In taking the trouble to remind my readers of this sad history, I am not suggesting that the UK behaved any worse than other OECD countries. There are similar scandals in many comparable countries. What is important is that we face up to the fact that a massive responsibility for very large-scale bribery and corruption originates in countries like our own. We must also recognise that action to challenge such behaviour has been taken only very recently and is not properly enforced in most countries.

The Anti Bribery Convention

In December 2014 the OECD published an analysis of the cost of foreign bribery and corruption. The report analysed more than 400 cases worldwide involving companies or individuals from the 41 signatory countries to the OECD Anti-Bribery Convention, which were involved in bribing foreign public officials. The cases took place between February 1999, when the Convention came into force, and June 2014. Almost two thirds of cases occurred in just four sectors: extraction (19%); construction (15%); transportation and storage and information and communications (10%). Bribes were promised, offered or given most frequently to employees of state-owned enterprises (27%) followed by customs officials (11%), health officials (7%) and defence officials (6%). Heads of state and ministers were bribed in 5% of cases but received 11% of total bribes. In most cases bribes were paid to obtain public procurement contracts (57%), followed by clearance of customs procedures (12%). 6% of bribes were given to gain preferential tax treatment. In 41% of cases management-level employees paid or authorised the bribe.

If I may, I will digress for a moment. I would like to recall the advice I was given in 1977 when I left the Home Office and went to work as the director of a community organisation based in Handsworth in Birmingham. When I met with our auditor to discuss the financial systems and bookkeeping, I suggested we might keep a few pounds in a tin as petty cash to pay for milk and tea and other small items. He emphasised strongly something I have never forgotten, that I owed it to everyone who worked in the organisation to set up a system that could not be fiddled. It was impossible to know what pressures and temptations individuals might be subjected to. If systems were tight, no one could be tempted and it would be better for everyone. TI make this point clearly on its website: “people are as corrupt as the system allows them to be”.

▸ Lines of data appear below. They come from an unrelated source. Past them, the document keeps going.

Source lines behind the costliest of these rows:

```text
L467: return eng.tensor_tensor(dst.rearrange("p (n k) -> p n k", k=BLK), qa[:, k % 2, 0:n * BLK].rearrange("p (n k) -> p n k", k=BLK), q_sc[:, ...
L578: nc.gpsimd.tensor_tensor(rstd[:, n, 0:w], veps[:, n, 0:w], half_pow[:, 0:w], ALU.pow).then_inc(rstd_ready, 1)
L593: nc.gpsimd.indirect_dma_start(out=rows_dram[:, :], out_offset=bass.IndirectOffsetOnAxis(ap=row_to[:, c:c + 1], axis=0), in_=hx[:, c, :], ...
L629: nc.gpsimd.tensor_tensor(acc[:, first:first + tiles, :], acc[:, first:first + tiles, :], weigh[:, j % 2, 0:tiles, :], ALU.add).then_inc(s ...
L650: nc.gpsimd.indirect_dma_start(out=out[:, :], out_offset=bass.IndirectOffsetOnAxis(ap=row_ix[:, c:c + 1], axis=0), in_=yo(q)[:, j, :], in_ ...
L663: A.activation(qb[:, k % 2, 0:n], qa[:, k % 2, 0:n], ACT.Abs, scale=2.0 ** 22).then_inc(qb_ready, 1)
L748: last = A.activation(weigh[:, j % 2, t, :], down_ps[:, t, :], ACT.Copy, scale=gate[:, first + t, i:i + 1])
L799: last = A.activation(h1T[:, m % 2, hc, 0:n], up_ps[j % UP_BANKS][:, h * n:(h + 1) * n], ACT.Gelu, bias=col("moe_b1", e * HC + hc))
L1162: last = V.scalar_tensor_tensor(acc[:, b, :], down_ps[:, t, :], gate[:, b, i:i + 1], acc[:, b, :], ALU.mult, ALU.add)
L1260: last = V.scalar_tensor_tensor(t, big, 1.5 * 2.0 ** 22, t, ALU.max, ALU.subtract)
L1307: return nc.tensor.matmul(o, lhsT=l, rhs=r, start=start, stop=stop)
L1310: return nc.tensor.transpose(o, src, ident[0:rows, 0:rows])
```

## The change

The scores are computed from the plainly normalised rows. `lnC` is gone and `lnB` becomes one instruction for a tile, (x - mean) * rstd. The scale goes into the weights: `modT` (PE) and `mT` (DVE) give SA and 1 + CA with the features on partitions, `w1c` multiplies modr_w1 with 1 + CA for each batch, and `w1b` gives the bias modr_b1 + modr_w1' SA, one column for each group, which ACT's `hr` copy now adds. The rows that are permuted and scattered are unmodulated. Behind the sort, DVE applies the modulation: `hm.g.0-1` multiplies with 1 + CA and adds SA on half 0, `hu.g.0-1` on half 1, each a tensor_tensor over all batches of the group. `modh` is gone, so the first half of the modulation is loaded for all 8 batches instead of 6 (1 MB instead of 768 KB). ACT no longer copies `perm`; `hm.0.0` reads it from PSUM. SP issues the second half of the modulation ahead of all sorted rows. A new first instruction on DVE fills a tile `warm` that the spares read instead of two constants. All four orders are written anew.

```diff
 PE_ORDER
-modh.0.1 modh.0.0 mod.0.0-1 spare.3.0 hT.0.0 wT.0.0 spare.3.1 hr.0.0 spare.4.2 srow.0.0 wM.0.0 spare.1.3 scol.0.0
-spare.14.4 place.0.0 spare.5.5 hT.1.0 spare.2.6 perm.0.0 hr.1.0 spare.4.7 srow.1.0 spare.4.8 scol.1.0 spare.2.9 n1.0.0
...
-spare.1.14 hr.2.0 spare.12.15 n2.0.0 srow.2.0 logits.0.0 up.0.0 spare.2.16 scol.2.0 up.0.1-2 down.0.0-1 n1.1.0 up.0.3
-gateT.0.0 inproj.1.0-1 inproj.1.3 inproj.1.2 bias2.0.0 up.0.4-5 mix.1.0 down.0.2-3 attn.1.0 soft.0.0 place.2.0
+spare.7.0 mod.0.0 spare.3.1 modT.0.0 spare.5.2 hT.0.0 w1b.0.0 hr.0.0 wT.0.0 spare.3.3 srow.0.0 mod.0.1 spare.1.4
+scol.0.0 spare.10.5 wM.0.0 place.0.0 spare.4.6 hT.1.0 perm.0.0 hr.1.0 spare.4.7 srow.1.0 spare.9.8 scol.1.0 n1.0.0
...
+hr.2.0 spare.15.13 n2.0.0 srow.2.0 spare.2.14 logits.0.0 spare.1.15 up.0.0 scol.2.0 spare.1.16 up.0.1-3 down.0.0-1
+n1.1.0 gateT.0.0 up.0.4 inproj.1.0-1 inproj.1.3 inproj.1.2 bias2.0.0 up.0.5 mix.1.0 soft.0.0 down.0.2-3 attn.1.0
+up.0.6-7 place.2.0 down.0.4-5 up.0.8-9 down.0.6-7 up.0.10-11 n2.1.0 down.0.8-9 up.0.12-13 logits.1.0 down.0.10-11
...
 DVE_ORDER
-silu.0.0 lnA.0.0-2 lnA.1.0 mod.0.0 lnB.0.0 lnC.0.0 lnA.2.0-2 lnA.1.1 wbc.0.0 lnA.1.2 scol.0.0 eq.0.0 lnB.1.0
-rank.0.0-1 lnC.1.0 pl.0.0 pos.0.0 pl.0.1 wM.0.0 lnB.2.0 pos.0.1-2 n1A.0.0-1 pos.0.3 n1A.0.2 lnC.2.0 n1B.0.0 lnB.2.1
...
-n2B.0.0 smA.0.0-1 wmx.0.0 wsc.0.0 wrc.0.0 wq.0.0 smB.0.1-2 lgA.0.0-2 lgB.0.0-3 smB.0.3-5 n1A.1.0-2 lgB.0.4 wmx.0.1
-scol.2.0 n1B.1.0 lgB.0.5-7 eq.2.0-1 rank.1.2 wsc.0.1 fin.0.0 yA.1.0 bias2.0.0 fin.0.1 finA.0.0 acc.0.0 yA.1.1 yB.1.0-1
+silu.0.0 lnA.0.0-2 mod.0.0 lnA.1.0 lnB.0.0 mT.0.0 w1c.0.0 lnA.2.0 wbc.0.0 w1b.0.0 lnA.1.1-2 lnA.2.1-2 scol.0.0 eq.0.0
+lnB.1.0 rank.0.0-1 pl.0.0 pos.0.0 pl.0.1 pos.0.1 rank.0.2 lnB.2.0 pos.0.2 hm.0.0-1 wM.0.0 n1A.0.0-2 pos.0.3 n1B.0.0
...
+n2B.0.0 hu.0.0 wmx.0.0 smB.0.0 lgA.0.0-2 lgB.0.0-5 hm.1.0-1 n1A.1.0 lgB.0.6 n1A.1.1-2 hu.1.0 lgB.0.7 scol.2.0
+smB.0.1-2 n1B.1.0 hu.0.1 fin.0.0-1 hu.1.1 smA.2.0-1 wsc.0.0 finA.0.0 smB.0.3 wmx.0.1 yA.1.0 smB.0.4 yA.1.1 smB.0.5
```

When it comes to developing countries it is often the case that governments have over the years offered jobs in the public sector to more people than they can really afford. Over time, wages tend to decline to such a level that people cannot live on the income that they take home. We find that in such cases policemen start taking small payments from members of the public and minor officials make similar charges. The question each of us should ask ourselves is, if we were unable to feed our children with the salary we were paid, and such practices were widespread, should we be joining in? Such examples show

that petty corruption is usually a result of bad systems rather than morally defective people. The challenge for development is to help countries out of such a trap. There have been various programmes for public-sector reform in order to offer redundancy to older workers, slim down the size of the public service and provide better wages for those that remain. They tend not to be favoured by the commentariat.

Thus we must be clear that working for development, anti-corruption and good governance is not a question of hectoring from the moral high ground or denunciation and threats of the withdrawal of aid, but of helping to build systems that prevent such corruption. This is an important purpose of budgetary aid, so disliked by so many, where development funds are put into government budgets on condition of joint work to build well-organised public financial management and procurement systems. The prize from such work is that people in poor countries with weak institutions see aid well spent, help provided to build up the capacity of government systems, and their own tax revenues better protected and better spent.

In recent years, we have also engaged in Security Sector Reform, helping countries to organise their military, police and intelligence agencies effectively to deal with the real challenges they face, and to try to clean up defence procurement, which, as we have seen, has been a murky area for very many years.

The poorest and most fragile countries are often engaged in conflict or newly emerged from conflict, and they pose a real challenge for development.

The laudable aim of the government to work more in fragile states will impose greater risks that aid money may go astray. The task here is to help countries to build reliable government systems and this takes years of effort. Our experience in Afghanistan, and the terrible corruption that there is after more than 10 years of massive international aid, shows that we have many lessons to learn to get this right.

The Extractive Industries Transparency Initiative (EITI)

The 2014 OECD study of prosecutions for breaches of the Anti Bribery Convention found that Extractives was the biggest bribery sector. For the past five years (until February 2016) I have chaired the international Board of the Extractive Industries Transparency Initiative ( EITI ) which was established over 10 years ago to try to use transparency to improve accountability in this traditionally highly opaque and corrupt sector. A short description of this work helps to exemplify the challenge in working to reduce corruption in a major problematic sector.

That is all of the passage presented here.